Avrupa Konseyi Yerel ve Bölgesel Yönetimler Kongresi Genel Sekreteri Mathieu Mori’nin açılış konuşmasında “Bu tarz istişare ve katkı süreçlerinin demokrasinin korunarak güçlendirilmesine değerli katkılar vereceğinin” altını çizdi. Hazırlanacak çalıştay raporu elde edilen tespit ve önerileri ortaya koyacak, sonrasında ise Avrupa Konseyi, üye ülkeler ve Türkiye kamuoyu ile paylaşılacak.
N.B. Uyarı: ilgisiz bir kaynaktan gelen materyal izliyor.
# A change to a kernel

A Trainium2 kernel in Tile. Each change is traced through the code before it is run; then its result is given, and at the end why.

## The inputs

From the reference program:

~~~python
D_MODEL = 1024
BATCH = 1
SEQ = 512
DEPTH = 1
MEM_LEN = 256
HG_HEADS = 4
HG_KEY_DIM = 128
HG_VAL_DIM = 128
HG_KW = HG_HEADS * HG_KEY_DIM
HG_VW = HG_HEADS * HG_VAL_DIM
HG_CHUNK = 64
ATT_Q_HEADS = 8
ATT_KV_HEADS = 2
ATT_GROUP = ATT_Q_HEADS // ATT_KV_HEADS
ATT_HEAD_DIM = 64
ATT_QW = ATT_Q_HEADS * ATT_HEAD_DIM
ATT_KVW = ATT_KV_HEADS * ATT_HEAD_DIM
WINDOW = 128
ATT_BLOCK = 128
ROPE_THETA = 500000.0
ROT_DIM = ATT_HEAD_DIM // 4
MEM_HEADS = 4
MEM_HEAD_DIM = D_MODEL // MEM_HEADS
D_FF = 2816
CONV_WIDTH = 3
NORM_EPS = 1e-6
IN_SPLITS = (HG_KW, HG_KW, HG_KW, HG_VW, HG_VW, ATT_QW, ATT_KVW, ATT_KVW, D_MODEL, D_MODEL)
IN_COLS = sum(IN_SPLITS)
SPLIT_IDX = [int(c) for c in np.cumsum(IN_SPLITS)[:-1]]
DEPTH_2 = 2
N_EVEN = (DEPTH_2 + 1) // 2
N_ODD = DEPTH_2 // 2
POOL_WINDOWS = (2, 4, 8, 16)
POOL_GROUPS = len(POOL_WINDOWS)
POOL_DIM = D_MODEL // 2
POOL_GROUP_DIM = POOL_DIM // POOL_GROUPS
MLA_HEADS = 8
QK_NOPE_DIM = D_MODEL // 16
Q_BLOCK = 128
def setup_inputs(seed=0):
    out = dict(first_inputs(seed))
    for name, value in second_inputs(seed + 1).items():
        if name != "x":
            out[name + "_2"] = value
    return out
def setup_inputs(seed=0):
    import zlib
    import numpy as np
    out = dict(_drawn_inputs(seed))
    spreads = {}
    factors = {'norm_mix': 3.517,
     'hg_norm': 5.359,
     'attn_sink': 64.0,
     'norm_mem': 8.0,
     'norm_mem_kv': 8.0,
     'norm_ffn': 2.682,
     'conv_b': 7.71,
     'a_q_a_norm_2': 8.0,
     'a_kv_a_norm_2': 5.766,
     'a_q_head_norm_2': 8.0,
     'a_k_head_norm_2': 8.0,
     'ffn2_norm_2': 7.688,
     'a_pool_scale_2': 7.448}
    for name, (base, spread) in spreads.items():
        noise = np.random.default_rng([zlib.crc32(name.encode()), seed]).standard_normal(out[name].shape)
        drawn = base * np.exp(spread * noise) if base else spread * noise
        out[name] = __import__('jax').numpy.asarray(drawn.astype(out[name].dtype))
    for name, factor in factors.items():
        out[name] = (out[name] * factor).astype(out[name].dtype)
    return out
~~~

Esas değerli olan ise Avrupa’dan başlayan demokrasiyi koruma ve yenileyerek canlandırma çabalarının kısa sürede Ankara’ya yansımasıdır. Özellikle, gündelik hayata en yakın olan kamu kurumları olan belediyelerin Avrupa Konseyi’nin ortaya koyduğu ortak vizyon ve stratejinin yerel bağlamda daha dayanıklı ve güçlü bir demokrasinin zemin bulmasında kritik rol oynayacaktır. Daha demokratik bir geleceğin yerelden beslenmesi ve sürdürülebilir kılınması daha olası olacaktır. Çünkü, demokrasi bir sistem veya kurallar bütününden çok ortak yaşam kültürü ve yaşayış biçimidir. Siyasetin daima yerel olduğu gerçeğini anımsarsak, demokratik enerji ve çabaların yerel düzeyde ve gündelik hayat içerisinde korunması, yenilerek canlanması ve güçlendirilmesi önemli bir umut kaynağı olacaktır.